In the early days of this blog, in 2014, I wrote about some of the issues facing councils and contractors, especially over the savings in staff costs -see https://johnohowson.wordpress.com/2014/07/28/private-or-public/ and I wonder whether another stage in the cycle of government contracting is starting to emerge. In the immediate post-war period of central planning, public bodies often ran most services. There was no profit element to consider, but cost controls were of variable quality. The Thatcher era saw a mass transfer of services to private companies, with an expectation that costs would fall. Maybe some did, but others didn’t and some benefitted from the proceeds of technological change that drove down costs, but didn’t create competition and didn’t always drive down prices.
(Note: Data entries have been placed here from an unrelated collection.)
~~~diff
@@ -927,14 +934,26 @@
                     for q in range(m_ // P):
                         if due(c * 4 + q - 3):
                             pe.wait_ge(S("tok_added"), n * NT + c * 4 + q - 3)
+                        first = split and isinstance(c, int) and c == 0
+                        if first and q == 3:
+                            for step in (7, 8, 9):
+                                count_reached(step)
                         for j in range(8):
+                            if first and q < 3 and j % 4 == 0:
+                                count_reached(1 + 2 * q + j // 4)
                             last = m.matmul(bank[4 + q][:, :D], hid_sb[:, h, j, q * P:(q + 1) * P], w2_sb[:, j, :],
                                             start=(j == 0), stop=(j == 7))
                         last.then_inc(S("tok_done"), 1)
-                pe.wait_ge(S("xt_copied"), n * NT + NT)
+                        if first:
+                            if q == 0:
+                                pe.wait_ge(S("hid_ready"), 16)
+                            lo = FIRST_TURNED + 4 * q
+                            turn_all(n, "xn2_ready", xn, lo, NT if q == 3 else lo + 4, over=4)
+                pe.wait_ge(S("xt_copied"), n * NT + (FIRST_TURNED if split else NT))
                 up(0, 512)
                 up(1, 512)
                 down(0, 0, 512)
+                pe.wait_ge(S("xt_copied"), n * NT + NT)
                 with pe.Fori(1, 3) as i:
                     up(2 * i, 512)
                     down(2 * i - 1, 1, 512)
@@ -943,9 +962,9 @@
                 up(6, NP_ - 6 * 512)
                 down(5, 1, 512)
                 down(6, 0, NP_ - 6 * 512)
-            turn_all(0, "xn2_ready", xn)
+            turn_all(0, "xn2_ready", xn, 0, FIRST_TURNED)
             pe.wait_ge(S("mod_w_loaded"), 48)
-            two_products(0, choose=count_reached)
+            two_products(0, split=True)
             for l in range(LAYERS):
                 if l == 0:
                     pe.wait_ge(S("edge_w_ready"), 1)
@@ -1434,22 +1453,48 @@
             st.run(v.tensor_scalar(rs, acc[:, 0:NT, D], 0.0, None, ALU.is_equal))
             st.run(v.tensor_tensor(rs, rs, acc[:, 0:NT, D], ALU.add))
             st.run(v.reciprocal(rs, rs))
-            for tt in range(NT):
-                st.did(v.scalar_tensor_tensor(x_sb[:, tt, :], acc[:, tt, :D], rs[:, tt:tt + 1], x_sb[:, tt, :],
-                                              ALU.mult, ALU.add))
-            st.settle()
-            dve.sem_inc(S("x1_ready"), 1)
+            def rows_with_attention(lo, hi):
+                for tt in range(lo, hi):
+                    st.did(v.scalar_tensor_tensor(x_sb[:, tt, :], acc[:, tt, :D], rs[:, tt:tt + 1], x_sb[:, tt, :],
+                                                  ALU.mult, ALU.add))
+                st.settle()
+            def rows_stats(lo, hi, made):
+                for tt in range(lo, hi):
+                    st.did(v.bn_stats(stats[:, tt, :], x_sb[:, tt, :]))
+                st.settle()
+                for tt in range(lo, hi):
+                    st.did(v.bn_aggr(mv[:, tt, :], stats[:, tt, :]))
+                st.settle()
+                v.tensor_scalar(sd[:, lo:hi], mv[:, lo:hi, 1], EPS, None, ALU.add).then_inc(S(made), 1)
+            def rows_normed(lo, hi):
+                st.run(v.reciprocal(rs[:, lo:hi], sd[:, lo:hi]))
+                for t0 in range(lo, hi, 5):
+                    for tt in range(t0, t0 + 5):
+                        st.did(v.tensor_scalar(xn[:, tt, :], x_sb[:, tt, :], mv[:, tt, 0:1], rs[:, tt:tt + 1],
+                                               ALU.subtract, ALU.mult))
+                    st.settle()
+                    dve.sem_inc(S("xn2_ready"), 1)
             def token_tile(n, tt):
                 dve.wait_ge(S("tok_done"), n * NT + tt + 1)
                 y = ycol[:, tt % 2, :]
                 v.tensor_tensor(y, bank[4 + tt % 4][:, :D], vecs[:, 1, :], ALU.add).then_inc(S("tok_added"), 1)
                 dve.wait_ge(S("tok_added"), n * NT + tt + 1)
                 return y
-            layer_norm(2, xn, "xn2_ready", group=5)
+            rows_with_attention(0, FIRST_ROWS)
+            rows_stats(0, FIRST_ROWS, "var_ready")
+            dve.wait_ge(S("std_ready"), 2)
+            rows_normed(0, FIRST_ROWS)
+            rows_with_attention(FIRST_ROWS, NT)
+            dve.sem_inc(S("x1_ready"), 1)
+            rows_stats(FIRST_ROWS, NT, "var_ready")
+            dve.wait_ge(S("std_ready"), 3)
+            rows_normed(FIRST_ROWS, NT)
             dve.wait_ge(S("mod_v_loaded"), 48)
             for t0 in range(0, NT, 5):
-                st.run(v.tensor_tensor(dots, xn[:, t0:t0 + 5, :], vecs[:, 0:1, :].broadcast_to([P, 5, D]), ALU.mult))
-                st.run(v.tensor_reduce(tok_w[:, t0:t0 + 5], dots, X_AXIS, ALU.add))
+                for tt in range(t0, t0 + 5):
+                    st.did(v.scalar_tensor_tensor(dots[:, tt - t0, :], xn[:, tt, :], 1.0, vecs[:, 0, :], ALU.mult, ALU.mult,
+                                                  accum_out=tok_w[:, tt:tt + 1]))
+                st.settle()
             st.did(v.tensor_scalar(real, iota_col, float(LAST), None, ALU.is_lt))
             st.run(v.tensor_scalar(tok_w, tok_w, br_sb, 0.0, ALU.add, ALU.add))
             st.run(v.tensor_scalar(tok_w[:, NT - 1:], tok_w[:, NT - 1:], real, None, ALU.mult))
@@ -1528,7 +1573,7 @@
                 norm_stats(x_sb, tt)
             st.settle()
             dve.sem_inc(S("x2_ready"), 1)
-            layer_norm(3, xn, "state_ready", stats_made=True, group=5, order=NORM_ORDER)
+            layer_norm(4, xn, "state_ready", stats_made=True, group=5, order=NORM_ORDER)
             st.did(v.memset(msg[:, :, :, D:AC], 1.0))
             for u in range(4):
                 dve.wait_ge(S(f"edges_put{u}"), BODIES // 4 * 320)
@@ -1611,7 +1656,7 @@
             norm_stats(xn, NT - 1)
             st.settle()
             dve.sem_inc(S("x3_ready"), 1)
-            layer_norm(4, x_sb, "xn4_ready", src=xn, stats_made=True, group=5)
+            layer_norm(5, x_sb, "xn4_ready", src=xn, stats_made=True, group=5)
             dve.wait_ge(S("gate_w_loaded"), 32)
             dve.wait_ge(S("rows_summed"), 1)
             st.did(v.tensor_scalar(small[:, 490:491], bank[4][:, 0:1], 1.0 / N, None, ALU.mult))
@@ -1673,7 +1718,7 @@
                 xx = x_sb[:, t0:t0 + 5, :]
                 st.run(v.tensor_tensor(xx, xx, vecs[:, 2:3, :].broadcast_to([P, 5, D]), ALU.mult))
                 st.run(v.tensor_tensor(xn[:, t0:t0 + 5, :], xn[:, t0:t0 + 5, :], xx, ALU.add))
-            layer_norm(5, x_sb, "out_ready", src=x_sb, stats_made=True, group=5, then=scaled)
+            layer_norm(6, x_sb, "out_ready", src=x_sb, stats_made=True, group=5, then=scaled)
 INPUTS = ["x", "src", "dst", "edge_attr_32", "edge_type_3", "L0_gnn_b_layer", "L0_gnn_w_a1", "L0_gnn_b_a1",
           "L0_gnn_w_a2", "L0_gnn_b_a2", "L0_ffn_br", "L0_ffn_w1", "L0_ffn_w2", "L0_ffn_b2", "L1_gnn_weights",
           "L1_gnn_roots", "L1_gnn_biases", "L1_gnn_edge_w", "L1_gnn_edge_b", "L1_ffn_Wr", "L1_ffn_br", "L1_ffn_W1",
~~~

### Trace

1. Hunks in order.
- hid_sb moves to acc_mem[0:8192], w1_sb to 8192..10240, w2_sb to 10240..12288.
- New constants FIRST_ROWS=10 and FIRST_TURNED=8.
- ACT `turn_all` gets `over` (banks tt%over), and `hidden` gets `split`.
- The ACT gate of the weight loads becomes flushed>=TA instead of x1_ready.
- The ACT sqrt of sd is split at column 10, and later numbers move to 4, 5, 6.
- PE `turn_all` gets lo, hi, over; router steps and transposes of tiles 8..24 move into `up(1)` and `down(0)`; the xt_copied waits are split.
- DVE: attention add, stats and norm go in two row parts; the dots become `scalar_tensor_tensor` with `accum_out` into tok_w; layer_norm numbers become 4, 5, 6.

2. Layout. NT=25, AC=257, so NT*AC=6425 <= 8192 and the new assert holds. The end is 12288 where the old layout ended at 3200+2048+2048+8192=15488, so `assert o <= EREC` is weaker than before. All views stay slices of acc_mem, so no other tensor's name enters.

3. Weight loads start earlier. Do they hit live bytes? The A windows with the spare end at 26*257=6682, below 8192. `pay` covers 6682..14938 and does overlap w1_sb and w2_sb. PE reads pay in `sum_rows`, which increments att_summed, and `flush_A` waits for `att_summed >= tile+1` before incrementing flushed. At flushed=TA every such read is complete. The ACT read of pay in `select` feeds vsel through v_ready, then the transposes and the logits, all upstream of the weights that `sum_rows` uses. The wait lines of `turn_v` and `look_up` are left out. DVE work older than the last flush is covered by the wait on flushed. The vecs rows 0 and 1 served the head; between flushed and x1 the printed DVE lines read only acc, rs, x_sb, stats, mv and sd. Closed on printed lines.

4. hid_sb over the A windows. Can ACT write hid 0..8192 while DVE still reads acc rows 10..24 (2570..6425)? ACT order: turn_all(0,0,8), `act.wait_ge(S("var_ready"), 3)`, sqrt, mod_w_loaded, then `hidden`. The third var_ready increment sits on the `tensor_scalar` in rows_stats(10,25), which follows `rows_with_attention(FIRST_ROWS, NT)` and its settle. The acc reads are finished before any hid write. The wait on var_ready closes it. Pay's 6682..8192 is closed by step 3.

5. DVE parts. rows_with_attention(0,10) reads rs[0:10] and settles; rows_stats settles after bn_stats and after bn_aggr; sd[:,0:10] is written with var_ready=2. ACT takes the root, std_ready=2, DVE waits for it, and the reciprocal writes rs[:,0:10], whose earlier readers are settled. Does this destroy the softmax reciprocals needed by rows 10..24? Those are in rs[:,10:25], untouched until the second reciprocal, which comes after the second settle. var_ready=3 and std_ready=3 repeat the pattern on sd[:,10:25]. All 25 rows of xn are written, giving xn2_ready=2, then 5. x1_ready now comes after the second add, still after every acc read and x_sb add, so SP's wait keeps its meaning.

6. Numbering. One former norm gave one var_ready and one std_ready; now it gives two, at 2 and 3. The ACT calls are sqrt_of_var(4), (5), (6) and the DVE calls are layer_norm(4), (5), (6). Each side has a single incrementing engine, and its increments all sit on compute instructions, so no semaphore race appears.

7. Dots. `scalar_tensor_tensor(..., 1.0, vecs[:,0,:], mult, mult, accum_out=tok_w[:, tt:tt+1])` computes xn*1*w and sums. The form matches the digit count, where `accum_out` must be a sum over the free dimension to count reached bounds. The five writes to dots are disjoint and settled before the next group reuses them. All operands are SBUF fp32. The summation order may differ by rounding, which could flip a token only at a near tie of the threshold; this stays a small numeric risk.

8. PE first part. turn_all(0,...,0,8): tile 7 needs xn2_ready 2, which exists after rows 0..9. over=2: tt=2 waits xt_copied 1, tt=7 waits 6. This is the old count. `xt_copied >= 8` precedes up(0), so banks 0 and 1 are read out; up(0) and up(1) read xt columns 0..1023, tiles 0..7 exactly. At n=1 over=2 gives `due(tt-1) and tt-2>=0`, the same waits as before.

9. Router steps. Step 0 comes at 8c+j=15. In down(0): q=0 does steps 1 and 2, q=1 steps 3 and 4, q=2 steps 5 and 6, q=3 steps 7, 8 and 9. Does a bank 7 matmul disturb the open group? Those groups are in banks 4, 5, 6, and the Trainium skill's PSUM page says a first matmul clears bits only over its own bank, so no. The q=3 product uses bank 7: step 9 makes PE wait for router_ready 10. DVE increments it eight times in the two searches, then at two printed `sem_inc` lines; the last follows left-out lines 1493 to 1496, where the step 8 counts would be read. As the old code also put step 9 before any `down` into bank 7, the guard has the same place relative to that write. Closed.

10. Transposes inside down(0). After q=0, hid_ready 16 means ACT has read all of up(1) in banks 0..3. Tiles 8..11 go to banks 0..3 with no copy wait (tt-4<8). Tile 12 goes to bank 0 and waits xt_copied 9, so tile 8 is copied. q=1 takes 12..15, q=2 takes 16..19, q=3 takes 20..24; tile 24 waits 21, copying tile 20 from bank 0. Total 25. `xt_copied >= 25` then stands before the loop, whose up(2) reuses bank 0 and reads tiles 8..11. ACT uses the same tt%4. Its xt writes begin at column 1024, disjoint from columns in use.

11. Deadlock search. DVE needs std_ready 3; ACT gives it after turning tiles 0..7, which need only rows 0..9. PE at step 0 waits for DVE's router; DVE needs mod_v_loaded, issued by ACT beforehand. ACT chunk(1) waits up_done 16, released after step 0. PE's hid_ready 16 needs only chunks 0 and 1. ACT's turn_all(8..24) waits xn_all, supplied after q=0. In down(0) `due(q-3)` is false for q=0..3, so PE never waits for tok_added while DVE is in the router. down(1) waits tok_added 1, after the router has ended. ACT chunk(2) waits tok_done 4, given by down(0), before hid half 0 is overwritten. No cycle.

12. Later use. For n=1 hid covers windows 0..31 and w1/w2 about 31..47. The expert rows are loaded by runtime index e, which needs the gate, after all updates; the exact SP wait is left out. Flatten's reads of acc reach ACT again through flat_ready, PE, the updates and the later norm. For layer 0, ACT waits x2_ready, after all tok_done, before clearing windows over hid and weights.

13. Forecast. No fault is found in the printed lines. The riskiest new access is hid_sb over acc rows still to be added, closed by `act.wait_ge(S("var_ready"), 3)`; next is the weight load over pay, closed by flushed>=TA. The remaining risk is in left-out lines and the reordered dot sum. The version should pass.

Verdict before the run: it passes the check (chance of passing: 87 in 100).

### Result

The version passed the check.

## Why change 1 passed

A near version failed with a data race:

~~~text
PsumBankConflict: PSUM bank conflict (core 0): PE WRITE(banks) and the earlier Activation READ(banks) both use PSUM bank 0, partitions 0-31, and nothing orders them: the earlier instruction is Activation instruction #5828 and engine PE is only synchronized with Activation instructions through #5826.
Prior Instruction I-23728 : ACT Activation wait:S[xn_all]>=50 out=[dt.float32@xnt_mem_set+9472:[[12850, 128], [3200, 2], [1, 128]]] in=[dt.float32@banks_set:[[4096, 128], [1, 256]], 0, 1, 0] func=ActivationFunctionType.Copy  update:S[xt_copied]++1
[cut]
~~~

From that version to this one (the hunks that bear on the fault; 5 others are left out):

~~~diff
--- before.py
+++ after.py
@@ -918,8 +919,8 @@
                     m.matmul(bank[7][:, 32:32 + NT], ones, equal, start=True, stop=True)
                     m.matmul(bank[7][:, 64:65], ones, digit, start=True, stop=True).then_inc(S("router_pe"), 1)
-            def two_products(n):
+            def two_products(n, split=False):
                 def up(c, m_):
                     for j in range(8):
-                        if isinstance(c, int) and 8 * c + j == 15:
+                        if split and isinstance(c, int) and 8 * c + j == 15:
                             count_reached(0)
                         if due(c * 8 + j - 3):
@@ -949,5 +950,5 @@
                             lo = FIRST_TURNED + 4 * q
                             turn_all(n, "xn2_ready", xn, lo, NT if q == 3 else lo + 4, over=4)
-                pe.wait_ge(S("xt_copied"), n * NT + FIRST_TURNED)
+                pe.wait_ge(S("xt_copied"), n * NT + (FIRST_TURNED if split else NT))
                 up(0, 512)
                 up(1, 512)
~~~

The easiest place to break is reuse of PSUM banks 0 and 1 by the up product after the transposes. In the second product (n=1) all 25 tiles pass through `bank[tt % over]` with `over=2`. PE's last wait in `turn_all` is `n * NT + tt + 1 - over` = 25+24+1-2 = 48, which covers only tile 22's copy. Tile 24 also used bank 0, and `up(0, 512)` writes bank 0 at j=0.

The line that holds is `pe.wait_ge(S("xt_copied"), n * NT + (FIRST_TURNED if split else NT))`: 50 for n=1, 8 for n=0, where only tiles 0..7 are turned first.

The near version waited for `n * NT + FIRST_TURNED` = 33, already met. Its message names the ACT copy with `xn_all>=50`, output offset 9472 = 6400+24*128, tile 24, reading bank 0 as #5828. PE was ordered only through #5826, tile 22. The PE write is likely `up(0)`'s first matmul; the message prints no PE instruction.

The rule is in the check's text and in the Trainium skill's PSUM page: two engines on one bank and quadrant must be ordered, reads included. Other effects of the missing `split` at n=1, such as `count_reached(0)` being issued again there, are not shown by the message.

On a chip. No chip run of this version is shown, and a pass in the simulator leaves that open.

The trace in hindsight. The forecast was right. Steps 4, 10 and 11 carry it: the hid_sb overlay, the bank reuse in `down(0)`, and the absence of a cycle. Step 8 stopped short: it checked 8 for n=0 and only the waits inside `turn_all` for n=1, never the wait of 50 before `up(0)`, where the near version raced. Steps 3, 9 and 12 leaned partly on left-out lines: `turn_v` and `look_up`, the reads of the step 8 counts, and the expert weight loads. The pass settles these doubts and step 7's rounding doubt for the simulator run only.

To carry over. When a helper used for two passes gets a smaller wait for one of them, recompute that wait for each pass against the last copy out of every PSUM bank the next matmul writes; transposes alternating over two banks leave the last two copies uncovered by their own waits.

However, when costs have been reduced, it is clear that the profit element in a contract is often paying for more than the risk involved in the enterprise, especially where it is services that are being provided. I recognised this when I set up TeachVac and the DfE presumably recognise it with their latest attempt to establish a vacancy service for schools and teachers. In education, the problem is that many of the budget holders, schools, are too small to gain purchasing power, except where they can purchase locally.

Can and should democratically elected local authorities play a part in providing services to schools? We shall see. There are clearly those on the right of politics that see State provided services as an anathema. Presumably, they are not happy with the DfE creating a publically operated vacancy service for teachers?  I have yet to see any opinion from them, but it is an interesting test of where they see the limits of state action?

Finally, back to the Carillion saga. Fortunately, Oxfordshire had been in the process of recovering the contracts for both construction and facilities management services outsourced in 2012 to Carillion. This is as a result of pressure from councillors of all political parties. From 2014, issues about school construction projects not meeting deadlines were regularly raised at political group briefings. Oxfordshire’s residents are fortunate that the County has no Party with a large majority and every incentive for opposition parties to hold the ruling group’s feet to the fire over the management of services. But, in education none of this solves the bigger governance issues around the two parallel systems of academies and maintained schools.